CINE: Timbuktú

MÉXICO, D.F. (Proceso).- El realizador mauritano Abderrahmane Sissako se dio a conocer hace unos años con Bamako (2006), apasionado panfleto político producido por Danny Glover, que simulaba un juicio contra el Banco Mundial y el FMI en la capital Malí. Mucho ha ocurrido desde entonces, el país africano cayó en manos del extremismo islámico, que además de destruir santuarios y documentos milenarios se dedicó a ejecutar, torturar y mutilar a la población resistente a la observación fanática de la yihad.

Timbuktú (Tombouctou; Francia-Mauritania, 2014) es el lamento de Sissako por la población de Mali, su país de adopción; una voz contra la ceguera de los yihadistas, y un llamado al mundo occidental que no se detiene a mirar lo que está ocurriendo en África.

La mirada es amplia; a diferencia de ficciones y documentales de directores americanos y europeos, los nuevos fariseos son tan humanos como sus víctimas. Fumar, jugar futbol, tocar y escuchar música, cometer adulterio, son acciones sujetas a castigos que van desde azotes hasta pena de muerte por lapidación (un caso real dio origen a la historia de la película); los yihad son tan proclives como todos, se esconden para fumar su cigarrito, hablan de futbol o codician la mujer del prójimo.

La literalidad de la ley, que suena a letra muerta en un país tan colorido en usos culturales, diferentes lenguas y tradiciones musicales, provoca lances jocosos; los guardianes no saben cómo responder a la pescadera que se rehúsa a usar guantes para vender pescado y ofrece las manos para que se las corten; o la mujer Tuareg protestando que si no quieren ver su cabello que volteen hacia otro lado.
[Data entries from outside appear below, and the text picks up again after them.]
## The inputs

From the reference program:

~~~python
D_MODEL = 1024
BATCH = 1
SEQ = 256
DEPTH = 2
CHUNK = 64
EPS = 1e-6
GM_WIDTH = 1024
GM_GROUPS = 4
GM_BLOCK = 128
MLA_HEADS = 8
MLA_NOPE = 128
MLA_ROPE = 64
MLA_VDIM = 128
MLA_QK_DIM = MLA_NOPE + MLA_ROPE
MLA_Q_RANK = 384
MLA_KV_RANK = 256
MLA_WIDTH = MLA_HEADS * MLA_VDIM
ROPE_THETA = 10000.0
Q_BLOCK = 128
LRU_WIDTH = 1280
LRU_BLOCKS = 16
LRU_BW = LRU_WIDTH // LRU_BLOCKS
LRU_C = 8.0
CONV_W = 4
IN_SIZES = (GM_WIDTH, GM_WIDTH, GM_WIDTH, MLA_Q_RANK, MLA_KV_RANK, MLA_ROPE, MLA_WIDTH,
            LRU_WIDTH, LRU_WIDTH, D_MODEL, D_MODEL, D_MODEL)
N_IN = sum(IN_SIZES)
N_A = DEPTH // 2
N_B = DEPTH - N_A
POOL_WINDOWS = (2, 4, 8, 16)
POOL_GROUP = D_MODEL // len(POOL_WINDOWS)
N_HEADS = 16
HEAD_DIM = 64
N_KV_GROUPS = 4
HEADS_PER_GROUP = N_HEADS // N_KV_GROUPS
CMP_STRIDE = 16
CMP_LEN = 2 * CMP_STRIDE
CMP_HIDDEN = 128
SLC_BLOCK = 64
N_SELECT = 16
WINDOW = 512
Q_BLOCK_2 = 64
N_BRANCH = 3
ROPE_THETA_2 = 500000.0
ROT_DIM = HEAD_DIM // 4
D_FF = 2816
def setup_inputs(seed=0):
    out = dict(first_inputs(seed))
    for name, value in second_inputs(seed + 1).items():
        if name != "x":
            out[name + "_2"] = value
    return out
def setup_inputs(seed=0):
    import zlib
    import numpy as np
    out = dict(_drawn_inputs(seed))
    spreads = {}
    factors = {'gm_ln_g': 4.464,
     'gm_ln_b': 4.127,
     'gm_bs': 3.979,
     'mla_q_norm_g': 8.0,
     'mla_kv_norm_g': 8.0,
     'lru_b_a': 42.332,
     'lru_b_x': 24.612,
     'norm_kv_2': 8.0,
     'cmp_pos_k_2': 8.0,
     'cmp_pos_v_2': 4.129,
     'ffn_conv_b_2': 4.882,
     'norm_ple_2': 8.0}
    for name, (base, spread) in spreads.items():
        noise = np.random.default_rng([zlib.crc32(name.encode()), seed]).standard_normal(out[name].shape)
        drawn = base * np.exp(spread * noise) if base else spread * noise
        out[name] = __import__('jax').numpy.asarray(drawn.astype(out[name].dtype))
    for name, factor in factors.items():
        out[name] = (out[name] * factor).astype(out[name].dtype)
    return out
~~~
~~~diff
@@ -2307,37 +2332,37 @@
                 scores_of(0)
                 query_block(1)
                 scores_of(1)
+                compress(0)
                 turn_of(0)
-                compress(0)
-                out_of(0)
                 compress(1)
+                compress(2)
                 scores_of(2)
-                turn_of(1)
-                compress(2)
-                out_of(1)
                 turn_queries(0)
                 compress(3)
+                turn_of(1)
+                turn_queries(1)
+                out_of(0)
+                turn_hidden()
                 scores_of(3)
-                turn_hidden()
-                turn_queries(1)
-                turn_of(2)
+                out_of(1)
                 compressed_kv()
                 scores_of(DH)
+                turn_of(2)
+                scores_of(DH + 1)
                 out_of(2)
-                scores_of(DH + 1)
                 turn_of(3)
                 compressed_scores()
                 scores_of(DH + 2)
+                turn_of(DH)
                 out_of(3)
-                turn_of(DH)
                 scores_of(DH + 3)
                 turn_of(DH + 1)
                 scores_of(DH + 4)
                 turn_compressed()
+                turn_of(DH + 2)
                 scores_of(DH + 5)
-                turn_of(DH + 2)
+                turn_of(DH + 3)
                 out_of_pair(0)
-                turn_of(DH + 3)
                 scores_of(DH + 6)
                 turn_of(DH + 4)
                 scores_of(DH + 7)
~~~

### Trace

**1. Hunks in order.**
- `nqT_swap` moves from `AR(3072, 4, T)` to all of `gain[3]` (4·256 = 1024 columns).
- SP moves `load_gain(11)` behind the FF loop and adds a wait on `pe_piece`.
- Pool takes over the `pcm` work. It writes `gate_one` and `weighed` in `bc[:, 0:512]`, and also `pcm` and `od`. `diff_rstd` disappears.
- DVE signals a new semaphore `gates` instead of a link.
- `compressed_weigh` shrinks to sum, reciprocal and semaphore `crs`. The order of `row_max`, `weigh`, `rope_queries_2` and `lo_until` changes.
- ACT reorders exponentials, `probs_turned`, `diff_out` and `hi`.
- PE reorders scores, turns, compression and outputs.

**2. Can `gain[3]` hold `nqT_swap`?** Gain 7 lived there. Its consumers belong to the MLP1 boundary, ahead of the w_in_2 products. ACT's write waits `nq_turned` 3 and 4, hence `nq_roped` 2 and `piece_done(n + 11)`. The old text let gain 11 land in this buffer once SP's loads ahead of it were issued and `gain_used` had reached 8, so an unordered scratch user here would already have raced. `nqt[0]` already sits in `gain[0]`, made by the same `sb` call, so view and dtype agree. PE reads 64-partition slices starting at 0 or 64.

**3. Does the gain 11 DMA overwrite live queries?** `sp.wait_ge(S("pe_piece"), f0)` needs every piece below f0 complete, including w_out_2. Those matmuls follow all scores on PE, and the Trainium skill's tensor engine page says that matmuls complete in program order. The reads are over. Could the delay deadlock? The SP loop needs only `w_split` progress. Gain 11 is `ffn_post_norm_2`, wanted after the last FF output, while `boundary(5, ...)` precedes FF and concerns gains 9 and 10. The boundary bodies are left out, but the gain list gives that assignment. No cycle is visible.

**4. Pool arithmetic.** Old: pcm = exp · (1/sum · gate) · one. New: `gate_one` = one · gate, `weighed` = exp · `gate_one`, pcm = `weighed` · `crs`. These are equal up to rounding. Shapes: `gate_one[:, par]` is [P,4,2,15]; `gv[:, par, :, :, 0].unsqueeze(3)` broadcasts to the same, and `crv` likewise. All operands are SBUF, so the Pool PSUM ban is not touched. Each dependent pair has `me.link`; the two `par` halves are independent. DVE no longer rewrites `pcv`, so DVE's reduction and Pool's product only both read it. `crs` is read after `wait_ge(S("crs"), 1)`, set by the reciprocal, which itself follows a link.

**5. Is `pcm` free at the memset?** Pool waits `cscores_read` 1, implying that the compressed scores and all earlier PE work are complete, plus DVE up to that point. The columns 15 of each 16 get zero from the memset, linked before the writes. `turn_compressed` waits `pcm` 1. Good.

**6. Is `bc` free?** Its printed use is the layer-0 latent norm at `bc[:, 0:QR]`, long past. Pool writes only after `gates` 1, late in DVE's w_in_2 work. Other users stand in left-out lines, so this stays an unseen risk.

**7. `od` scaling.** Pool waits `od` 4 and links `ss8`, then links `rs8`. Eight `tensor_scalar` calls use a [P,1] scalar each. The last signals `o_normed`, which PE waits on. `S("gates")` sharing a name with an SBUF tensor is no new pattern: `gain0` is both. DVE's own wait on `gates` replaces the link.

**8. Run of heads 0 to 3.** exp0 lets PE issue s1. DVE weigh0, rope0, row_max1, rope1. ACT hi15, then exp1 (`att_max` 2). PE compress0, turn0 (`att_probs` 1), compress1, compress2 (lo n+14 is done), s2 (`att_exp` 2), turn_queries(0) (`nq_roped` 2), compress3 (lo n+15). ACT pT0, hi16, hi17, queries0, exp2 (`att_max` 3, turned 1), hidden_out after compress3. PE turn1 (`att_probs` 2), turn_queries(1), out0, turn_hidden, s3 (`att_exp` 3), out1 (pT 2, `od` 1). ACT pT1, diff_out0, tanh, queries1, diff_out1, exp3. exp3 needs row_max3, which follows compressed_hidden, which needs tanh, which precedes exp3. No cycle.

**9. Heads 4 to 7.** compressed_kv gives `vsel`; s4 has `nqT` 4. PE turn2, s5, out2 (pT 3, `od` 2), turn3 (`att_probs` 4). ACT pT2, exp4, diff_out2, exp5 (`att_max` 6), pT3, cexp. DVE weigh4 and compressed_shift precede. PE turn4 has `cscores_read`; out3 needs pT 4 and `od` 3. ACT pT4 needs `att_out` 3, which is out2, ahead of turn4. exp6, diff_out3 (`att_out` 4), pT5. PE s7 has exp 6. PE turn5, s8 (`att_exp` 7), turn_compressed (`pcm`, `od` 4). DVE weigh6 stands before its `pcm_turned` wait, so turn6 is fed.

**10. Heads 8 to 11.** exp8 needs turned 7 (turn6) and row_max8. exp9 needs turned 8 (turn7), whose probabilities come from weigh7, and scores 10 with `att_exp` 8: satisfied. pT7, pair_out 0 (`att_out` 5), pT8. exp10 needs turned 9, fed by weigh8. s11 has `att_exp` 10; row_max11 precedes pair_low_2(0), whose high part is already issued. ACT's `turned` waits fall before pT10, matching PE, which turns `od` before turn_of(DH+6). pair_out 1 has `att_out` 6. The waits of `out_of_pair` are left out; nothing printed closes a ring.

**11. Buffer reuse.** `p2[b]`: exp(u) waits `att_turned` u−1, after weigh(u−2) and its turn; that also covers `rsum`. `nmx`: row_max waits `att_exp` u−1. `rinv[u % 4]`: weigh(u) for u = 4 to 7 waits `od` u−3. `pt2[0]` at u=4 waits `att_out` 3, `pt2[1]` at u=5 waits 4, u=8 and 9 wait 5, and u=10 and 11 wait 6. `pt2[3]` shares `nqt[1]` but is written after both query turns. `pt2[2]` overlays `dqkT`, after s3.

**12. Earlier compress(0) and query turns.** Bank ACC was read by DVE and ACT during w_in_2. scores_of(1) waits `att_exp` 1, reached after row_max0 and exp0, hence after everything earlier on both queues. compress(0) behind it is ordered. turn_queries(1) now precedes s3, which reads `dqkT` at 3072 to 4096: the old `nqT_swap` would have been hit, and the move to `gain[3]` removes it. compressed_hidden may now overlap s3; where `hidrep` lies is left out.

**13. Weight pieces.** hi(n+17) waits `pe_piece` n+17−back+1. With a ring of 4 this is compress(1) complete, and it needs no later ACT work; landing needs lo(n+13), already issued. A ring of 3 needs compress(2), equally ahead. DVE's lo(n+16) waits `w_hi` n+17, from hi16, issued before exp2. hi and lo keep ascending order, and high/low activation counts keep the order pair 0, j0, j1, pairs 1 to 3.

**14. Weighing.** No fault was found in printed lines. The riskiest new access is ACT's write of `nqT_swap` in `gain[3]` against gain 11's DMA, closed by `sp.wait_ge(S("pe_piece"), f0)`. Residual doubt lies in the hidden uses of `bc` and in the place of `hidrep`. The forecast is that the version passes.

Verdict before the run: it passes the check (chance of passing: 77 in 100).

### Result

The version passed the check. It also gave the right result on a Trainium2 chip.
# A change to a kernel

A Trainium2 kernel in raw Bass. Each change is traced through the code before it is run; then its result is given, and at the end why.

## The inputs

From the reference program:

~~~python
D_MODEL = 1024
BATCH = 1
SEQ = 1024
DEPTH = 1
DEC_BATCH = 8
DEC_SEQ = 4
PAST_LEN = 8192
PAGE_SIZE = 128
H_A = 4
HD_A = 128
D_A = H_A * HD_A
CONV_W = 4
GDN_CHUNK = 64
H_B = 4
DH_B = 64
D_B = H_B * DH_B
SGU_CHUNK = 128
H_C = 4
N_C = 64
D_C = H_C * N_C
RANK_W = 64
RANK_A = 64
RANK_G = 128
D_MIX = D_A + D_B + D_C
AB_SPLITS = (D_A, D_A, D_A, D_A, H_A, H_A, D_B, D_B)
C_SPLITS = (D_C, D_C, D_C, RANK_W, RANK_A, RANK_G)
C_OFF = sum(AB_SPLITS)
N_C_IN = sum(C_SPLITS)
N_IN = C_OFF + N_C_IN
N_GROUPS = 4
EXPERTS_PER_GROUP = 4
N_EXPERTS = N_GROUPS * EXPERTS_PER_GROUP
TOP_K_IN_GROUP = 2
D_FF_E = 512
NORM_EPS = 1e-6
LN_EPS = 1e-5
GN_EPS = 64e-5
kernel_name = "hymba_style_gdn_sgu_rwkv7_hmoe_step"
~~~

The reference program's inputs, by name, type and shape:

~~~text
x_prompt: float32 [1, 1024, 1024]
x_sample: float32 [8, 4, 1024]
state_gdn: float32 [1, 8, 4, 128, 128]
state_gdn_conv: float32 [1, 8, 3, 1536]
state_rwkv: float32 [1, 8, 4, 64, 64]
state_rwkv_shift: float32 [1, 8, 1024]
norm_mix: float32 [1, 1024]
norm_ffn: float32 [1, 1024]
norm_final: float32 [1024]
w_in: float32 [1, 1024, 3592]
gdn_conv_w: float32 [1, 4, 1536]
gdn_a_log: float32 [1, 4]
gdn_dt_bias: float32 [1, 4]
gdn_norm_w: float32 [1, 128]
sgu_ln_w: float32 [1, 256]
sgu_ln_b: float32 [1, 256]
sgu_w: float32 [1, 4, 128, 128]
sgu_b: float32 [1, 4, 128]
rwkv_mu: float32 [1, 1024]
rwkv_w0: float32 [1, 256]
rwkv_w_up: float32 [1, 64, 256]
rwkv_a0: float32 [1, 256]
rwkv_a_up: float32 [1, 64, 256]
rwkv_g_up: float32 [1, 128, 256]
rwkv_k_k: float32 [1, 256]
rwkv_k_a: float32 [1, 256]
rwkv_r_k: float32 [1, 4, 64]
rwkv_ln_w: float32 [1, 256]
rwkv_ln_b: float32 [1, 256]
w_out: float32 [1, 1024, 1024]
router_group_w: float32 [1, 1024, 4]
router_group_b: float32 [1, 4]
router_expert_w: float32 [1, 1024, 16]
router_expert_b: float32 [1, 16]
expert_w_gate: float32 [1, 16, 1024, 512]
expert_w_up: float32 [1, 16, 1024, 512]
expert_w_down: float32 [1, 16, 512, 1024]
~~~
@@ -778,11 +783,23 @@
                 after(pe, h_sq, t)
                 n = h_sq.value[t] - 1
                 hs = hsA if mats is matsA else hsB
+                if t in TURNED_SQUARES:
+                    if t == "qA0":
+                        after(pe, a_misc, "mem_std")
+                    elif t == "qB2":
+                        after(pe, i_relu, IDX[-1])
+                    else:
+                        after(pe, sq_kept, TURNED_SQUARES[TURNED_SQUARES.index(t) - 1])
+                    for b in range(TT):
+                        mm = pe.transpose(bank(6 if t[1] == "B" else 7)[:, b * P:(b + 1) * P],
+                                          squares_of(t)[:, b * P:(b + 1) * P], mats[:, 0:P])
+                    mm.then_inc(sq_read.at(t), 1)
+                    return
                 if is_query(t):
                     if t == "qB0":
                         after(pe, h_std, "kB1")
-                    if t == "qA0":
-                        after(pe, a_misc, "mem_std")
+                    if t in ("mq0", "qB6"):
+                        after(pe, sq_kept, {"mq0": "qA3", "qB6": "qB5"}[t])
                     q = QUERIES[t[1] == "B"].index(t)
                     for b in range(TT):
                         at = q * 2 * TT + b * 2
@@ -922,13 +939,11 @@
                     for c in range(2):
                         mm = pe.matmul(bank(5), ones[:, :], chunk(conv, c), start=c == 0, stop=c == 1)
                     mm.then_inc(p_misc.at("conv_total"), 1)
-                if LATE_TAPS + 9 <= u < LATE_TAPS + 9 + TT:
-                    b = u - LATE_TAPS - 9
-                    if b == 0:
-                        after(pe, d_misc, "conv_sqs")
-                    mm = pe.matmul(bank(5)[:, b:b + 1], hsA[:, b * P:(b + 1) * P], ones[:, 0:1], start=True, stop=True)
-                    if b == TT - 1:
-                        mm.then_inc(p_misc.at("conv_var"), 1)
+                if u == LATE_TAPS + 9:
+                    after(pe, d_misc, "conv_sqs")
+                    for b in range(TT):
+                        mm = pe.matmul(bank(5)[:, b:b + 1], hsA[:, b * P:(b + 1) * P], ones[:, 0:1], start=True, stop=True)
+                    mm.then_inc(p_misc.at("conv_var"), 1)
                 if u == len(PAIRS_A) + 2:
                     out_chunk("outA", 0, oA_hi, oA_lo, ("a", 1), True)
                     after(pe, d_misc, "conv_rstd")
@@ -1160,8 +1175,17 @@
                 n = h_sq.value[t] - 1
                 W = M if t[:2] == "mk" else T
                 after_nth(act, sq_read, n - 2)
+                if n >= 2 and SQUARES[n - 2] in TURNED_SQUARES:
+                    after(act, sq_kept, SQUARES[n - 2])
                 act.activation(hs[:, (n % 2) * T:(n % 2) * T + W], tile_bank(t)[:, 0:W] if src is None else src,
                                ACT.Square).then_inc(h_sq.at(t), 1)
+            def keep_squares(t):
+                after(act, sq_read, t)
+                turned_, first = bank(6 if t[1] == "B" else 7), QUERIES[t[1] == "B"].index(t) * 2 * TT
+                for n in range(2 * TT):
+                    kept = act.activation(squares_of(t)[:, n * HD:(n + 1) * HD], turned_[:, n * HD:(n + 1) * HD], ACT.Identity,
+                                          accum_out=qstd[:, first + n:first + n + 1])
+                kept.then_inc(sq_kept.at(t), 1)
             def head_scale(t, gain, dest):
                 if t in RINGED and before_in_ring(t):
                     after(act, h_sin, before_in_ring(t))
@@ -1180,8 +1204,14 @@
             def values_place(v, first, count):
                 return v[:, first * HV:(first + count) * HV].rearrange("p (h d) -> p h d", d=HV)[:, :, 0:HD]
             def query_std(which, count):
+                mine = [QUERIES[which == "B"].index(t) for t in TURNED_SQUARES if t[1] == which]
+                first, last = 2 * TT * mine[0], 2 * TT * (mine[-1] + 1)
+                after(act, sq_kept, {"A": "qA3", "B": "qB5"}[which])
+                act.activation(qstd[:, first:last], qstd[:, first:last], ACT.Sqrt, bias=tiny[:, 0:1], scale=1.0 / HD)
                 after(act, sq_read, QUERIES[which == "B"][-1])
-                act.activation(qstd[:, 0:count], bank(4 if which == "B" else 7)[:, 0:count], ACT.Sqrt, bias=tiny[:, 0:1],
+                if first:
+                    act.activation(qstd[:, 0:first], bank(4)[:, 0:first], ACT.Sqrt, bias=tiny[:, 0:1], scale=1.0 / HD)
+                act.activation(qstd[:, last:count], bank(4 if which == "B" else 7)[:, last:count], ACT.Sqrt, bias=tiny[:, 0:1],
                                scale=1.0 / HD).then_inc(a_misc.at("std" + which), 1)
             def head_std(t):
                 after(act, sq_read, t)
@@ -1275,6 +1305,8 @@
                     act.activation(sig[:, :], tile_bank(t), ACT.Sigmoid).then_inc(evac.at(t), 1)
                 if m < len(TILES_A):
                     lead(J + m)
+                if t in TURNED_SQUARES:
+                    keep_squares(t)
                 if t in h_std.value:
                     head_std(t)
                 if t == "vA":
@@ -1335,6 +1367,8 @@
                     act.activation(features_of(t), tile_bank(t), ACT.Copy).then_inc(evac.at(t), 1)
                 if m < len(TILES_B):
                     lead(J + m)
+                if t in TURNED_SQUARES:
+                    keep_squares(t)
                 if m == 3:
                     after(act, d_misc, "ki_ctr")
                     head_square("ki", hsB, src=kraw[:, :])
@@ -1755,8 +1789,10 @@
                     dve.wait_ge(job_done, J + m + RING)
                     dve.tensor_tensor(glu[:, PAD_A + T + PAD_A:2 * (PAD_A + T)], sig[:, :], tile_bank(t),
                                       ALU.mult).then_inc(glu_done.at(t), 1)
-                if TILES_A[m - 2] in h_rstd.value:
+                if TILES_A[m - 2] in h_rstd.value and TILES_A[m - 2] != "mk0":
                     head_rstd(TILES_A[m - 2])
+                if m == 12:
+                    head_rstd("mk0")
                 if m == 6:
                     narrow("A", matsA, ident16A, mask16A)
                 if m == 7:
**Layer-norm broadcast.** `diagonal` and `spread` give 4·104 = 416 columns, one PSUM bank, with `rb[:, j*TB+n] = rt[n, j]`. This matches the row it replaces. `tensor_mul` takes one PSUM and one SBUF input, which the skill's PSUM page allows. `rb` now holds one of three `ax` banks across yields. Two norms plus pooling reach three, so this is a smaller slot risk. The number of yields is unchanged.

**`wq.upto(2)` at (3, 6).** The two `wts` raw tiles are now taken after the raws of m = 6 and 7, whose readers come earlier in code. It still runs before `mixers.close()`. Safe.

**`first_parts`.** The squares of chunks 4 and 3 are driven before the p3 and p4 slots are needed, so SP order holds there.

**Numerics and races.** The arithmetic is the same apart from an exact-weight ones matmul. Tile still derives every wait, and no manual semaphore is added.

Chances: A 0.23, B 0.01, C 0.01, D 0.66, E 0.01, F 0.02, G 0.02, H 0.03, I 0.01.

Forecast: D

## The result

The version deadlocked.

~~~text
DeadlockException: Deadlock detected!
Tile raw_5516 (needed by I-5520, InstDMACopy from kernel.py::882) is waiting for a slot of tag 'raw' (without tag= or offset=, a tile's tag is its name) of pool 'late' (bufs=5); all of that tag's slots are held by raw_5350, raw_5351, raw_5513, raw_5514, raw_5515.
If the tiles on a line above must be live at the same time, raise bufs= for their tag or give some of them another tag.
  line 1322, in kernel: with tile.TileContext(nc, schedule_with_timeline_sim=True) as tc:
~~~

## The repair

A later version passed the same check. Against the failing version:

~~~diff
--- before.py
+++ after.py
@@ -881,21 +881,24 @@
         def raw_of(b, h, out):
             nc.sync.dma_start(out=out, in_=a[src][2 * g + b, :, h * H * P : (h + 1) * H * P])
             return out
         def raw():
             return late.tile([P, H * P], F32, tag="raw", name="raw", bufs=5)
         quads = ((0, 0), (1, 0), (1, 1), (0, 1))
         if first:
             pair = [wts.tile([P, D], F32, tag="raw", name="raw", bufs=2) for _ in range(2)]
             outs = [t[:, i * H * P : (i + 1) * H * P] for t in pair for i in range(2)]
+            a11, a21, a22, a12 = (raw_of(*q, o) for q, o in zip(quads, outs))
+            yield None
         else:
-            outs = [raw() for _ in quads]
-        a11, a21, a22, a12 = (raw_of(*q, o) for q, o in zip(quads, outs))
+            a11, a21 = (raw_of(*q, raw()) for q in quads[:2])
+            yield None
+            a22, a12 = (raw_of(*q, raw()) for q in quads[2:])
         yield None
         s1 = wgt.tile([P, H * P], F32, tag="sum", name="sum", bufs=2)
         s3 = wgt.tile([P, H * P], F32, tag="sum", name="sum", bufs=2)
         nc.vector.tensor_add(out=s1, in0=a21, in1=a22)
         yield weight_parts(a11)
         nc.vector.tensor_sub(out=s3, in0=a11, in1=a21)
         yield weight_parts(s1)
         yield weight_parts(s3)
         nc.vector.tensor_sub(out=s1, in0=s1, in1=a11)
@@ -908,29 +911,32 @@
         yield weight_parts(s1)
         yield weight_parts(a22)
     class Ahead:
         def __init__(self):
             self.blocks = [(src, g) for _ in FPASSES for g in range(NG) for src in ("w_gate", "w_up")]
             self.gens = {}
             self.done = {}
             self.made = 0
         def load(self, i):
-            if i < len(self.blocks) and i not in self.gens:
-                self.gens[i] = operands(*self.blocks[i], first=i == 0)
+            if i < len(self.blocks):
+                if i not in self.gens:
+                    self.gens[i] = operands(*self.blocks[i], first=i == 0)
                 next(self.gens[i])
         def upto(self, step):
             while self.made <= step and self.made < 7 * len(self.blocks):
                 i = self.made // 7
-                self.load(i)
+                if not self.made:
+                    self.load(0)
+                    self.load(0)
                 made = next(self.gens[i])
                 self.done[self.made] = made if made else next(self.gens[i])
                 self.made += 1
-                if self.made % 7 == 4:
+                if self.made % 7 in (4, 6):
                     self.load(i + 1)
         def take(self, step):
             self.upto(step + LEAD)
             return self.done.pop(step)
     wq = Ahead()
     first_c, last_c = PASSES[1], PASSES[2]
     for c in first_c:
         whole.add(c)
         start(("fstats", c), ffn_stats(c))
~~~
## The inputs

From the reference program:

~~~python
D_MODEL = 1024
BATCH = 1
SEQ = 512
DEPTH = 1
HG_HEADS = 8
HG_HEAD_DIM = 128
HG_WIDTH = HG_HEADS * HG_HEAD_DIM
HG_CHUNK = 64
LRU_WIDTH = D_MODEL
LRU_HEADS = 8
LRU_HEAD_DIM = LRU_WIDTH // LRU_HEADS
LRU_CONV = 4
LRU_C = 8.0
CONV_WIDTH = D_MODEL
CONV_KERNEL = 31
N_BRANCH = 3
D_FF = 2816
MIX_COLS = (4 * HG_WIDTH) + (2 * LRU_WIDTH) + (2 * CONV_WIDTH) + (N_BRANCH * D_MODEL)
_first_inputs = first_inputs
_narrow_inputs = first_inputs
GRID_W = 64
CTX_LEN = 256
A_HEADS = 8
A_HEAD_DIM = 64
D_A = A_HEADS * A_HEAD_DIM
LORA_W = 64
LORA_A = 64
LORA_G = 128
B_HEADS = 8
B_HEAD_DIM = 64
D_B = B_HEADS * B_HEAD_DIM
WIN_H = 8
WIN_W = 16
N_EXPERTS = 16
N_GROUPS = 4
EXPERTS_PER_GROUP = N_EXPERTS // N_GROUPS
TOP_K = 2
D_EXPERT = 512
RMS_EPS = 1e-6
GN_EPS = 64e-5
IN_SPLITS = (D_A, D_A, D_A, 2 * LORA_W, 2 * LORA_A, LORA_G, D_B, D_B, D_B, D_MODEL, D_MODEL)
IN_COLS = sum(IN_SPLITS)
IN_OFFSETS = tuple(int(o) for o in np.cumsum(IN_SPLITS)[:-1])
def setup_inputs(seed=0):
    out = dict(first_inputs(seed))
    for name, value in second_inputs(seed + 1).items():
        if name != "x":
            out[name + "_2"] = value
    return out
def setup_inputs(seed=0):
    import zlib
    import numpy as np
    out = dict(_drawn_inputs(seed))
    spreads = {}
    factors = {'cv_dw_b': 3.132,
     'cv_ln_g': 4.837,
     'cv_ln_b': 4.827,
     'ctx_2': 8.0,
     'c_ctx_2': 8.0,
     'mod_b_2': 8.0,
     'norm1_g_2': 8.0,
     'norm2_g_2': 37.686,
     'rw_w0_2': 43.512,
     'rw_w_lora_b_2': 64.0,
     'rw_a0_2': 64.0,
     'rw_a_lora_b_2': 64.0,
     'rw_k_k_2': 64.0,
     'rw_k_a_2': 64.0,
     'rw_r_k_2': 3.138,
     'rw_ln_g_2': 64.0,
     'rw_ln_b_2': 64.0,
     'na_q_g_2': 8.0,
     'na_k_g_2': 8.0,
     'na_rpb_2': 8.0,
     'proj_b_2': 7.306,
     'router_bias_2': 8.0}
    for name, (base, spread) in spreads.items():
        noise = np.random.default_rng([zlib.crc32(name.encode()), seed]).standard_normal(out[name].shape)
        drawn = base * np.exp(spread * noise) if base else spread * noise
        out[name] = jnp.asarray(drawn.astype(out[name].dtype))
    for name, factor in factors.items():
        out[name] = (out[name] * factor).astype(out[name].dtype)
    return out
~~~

La aplicación mecánica sobre lo vivo es la definición de Bergson sobre lo cómico.

Por desgracia, la ley absurda en manos de hombres banales y tontos es maquinaria de muerte; entretanto, la gente de Tombuctú se defiende con el sentido común y con la poesía; Zabou (Ketty Noel) es una negra majestuosa que arrastra el velo y se carcajea de los yihad; un grupo de adolescentes juega un partido de futbol con una pelota imaginaria, magnífica danza en homenaje a la libertad y al deporte; el canto de la cantante (Fatoumata Diawara) es el único consuelo al dolor mientras recibe cuarenta latigazos. Incluso de lado de los extremistas, un guardia danza una estupenda coreografía en una azotea.

En una tienda apartada en el desierto, vive un matrimonio de Tuaregs junto con su hija única y otro adoptado; pastores que por la noche cantan y tocan música. Apoyado en la cámara del talentoso fotógrafo tunecino Sofian El Fani (Vida de Adela), Sissako invita al espectador a penetrar este espacio de intimidad, amor y poesía, que evoca las Mil y una noches o la poesía de Omar Kayam.

El imán (Adel Cherif) de la escuela coránica, que reclama y confronta los abusos de los extremistas contra la gente pacífica, funciona como puente de salvación hacia el mensaje auténtico del Islam; el sabio resalta la fe, la compasión y la piedad de la religión que en algún tiempo fue sinónimo de tolerancia.